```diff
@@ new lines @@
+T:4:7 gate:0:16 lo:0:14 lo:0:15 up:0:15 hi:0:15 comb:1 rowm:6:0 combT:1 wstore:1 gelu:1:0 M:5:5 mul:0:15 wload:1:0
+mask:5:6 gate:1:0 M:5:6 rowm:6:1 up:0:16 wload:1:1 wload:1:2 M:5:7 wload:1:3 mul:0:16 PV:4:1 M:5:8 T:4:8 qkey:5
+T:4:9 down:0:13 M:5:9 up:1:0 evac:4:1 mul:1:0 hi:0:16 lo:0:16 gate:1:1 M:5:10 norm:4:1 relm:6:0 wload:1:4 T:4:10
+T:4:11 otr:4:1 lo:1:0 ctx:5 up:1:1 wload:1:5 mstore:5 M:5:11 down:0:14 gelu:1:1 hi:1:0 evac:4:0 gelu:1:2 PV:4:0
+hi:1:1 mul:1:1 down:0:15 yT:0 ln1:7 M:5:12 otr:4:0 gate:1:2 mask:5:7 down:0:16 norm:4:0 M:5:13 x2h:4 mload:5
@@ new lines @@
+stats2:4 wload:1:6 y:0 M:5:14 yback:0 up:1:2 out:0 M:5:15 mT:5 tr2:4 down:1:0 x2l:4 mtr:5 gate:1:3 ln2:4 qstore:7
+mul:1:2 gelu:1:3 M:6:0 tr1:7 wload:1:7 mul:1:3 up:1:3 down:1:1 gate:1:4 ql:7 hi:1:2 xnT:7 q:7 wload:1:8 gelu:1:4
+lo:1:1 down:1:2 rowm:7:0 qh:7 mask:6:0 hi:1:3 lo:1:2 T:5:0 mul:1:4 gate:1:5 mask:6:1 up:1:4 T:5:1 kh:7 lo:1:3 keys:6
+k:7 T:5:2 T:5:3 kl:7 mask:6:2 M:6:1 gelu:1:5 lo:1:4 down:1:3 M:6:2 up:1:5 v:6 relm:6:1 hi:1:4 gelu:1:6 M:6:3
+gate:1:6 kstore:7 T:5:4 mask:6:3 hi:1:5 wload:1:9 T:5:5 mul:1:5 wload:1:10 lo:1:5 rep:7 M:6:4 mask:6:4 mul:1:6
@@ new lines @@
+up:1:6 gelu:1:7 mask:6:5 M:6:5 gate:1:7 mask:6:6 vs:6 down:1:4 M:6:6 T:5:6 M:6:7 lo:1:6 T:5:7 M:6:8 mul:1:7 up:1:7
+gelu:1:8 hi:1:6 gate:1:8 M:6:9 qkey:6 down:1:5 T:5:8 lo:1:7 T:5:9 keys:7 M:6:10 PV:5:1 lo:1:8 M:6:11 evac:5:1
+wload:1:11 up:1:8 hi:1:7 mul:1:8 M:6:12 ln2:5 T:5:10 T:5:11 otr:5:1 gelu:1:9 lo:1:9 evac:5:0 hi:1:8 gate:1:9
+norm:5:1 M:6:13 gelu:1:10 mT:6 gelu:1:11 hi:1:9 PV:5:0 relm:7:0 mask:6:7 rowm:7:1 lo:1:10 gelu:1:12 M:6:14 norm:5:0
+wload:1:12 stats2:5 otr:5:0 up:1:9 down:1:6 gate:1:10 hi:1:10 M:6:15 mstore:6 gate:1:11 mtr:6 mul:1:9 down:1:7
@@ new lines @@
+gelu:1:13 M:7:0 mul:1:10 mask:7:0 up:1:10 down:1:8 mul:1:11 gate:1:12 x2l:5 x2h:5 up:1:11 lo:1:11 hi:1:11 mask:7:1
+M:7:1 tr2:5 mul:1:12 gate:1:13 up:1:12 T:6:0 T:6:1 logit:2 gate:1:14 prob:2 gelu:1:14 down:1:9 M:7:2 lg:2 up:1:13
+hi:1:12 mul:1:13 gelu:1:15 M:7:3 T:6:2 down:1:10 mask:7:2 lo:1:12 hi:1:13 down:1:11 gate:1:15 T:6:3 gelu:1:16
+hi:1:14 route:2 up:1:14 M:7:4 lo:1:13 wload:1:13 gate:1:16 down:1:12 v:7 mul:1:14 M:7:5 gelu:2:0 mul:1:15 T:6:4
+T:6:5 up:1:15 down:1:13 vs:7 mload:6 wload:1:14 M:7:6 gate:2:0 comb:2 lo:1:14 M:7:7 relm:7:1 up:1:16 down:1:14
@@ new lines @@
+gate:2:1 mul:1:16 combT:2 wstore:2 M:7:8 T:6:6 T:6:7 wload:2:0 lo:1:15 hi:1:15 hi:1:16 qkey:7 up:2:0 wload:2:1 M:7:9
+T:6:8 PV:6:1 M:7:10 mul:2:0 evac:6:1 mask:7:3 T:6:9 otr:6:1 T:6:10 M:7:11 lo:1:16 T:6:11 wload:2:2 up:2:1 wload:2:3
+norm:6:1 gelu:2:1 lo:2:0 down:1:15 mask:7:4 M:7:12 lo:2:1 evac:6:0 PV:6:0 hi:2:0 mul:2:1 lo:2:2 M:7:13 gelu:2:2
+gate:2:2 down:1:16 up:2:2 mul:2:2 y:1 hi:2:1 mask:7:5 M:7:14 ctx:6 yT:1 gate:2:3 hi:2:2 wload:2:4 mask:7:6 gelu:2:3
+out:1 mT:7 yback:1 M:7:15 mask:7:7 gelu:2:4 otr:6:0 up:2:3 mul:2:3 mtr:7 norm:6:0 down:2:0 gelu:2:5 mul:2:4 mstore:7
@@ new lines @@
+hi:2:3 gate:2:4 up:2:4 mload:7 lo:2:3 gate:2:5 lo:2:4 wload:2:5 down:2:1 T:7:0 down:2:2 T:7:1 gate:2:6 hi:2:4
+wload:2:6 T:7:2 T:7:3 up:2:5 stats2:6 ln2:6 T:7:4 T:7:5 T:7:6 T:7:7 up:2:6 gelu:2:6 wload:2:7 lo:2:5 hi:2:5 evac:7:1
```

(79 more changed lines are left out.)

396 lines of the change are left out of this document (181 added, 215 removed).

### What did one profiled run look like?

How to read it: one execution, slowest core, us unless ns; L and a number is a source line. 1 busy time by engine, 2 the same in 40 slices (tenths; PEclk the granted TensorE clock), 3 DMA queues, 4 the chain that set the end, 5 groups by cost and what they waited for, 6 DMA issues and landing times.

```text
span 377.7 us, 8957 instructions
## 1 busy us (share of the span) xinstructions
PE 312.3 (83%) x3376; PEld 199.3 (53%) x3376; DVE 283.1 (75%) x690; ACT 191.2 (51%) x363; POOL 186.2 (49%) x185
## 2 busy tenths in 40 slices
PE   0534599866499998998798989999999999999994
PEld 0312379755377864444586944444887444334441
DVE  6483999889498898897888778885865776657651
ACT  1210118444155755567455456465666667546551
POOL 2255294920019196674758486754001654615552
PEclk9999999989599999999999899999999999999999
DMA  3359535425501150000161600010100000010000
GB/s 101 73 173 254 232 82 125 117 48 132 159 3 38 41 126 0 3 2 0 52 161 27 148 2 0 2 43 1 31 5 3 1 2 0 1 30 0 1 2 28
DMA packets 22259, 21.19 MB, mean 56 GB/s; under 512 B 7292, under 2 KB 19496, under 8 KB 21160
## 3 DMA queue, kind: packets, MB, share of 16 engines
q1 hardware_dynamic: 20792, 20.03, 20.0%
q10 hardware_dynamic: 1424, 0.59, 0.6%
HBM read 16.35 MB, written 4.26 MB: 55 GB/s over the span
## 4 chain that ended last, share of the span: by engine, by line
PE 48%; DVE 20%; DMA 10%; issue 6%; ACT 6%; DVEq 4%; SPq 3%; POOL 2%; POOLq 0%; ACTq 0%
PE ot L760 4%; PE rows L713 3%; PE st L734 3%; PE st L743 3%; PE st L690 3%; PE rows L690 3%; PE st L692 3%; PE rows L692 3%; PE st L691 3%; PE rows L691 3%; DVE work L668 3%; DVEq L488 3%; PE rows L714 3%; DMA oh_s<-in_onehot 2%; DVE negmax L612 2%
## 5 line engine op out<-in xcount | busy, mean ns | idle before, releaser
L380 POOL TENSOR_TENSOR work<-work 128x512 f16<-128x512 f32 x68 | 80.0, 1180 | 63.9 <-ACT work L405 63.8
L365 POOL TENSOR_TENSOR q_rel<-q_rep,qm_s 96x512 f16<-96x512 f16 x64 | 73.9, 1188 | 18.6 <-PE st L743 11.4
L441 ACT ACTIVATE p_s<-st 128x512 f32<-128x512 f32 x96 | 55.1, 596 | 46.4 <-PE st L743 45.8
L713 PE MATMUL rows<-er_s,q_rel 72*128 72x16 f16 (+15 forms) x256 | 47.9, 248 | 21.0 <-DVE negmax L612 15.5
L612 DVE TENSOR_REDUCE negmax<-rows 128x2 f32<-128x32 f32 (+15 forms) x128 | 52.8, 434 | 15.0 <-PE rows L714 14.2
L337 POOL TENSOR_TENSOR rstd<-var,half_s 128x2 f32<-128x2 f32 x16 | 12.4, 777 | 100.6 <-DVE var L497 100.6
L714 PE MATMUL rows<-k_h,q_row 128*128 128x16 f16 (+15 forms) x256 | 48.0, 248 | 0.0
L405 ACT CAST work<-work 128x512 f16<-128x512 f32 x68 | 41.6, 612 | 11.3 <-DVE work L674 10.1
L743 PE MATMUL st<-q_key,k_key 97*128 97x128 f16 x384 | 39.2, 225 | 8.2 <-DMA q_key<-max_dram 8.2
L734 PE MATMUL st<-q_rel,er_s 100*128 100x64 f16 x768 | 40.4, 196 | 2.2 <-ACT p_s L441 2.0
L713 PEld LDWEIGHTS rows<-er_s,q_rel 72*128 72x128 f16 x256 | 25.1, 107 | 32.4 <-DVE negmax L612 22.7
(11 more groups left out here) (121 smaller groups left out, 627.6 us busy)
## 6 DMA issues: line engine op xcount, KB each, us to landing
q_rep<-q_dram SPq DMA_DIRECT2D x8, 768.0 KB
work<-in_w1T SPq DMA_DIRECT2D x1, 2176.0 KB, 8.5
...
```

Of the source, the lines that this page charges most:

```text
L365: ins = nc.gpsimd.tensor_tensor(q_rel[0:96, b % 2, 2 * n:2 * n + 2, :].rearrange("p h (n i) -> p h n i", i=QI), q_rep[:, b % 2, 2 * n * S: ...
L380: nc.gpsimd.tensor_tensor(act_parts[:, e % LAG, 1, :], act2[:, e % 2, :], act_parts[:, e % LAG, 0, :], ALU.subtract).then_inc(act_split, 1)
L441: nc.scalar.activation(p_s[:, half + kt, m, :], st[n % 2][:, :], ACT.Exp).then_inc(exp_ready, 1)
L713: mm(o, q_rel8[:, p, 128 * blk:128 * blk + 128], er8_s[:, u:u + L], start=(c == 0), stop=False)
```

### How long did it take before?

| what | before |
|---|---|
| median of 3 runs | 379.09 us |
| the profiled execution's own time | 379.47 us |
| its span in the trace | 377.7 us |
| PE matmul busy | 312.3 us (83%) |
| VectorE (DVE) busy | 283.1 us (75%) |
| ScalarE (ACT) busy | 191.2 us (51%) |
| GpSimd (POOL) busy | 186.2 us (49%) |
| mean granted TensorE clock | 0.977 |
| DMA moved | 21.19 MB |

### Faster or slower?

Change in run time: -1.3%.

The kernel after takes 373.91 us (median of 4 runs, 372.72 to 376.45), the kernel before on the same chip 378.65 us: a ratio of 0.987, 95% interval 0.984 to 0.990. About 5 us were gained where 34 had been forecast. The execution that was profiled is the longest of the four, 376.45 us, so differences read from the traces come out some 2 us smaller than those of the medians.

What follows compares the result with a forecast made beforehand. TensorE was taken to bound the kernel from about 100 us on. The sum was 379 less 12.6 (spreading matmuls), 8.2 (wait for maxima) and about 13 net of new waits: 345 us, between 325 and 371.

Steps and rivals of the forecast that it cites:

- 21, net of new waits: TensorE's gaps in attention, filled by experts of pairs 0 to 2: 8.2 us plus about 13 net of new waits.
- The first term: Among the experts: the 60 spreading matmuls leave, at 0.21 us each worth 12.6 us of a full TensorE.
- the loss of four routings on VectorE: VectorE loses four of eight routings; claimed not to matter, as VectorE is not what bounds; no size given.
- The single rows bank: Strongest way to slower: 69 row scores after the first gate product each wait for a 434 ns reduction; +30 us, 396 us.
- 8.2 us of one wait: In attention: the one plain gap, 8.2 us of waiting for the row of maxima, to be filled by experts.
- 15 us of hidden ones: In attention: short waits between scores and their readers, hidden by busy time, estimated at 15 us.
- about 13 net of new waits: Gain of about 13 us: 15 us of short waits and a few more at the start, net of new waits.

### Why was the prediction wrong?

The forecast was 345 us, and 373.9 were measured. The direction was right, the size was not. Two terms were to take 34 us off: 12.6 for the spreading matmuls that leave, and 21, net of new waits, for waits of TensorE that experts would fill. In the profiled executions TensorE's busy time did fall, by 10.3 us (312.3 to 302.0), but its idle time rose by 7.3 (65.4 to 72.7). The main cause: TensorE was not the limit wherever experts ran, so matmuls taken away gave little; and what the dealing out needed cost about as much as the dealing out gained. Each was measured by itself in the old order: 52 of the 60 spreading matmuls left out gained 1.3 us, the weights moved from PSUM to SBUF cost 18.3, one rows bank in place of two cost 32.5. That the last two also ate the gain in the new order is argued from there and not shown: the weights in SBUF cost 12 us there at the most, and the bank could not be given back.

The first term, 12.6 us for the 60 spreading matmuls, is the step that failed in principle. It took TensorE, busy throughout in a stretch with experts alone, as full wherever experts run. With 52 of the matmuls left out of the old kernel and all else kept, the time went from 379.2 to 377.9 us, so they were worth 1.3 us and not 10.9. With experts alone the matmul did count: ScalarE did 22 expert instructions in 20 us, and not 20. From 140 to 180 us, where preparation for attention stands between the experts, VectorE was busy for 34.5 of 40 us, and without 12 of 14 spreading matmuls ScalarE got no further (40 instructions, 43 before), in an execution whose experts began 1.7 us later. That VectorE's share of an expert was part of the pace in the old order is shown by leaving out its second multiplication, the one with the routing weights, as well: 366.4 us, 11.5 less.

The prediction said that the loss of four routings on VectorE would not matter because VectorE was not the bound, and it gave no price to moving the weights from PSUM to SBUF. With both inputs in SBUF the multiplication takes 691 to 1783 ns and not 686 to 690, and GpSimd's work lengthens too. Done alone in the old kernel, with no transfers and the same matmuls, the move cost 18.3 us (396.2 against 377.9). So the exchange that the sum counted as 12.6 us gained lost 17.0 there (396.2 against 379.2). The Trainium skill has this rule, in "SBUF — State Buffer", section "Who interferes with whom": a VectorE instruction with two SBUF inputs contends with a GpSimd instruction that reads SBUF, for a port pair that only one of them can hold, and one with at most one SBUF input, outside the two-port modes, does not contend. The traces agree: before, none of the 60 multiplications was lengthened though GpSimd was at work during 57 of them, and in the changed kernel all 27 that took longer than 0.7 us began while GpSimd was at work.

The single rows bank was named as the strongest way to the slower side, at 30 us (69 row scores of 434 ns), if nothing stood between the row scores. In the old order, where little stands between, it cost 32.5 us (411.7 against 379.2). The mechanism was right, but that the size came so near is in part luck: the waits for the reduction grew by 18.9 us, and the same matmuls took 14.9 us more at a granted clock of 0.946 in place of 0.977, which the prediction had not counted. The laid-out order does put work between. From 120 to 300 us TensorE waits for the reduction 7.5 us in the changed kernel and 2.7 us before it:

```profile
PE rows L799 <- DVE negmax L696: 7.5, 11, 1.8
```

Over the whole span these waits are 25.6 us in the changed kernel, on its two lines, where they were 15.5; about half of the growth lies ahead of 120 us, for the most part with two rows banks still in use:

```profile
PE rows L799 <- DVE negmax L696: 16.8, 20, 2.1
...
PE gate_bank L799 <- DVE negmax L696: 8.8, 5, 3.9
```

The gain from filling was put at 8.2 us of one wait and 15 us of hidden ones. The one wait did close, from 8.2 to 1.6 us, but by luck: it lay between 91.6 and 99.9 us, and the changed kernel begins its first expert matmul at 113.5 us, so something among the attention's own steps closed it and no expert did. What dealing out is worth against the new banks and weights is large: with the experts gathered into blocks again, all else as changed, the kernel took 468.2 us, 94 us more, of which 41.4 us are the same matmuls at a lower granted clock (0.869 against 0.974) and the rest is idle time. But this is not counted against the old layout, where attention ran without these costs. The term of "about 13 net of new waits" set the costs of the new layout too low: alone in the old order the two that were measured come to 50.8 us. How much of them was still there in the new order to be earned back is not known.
+ + + + + + +
• [Your task]: Of the entries above, transcribe exactly those lines that fall between the line containing "283.1 us (75%) |" and the line containing "Change in run time: -1.3%.", together with those two lines.

• [Solution]:
| VectorE (DVE) busy | 283.1 us (75%) |
| ScalarE (ACT) busy | 191.2 us (51%) |
| GpSimd (POOL) busy | 186.2 us (49%) |
| mean granted TensorE clock | 0.977 |
| DMA moved | 21.19 MB |

### Faster or slower?

Change in run time: -1.3%.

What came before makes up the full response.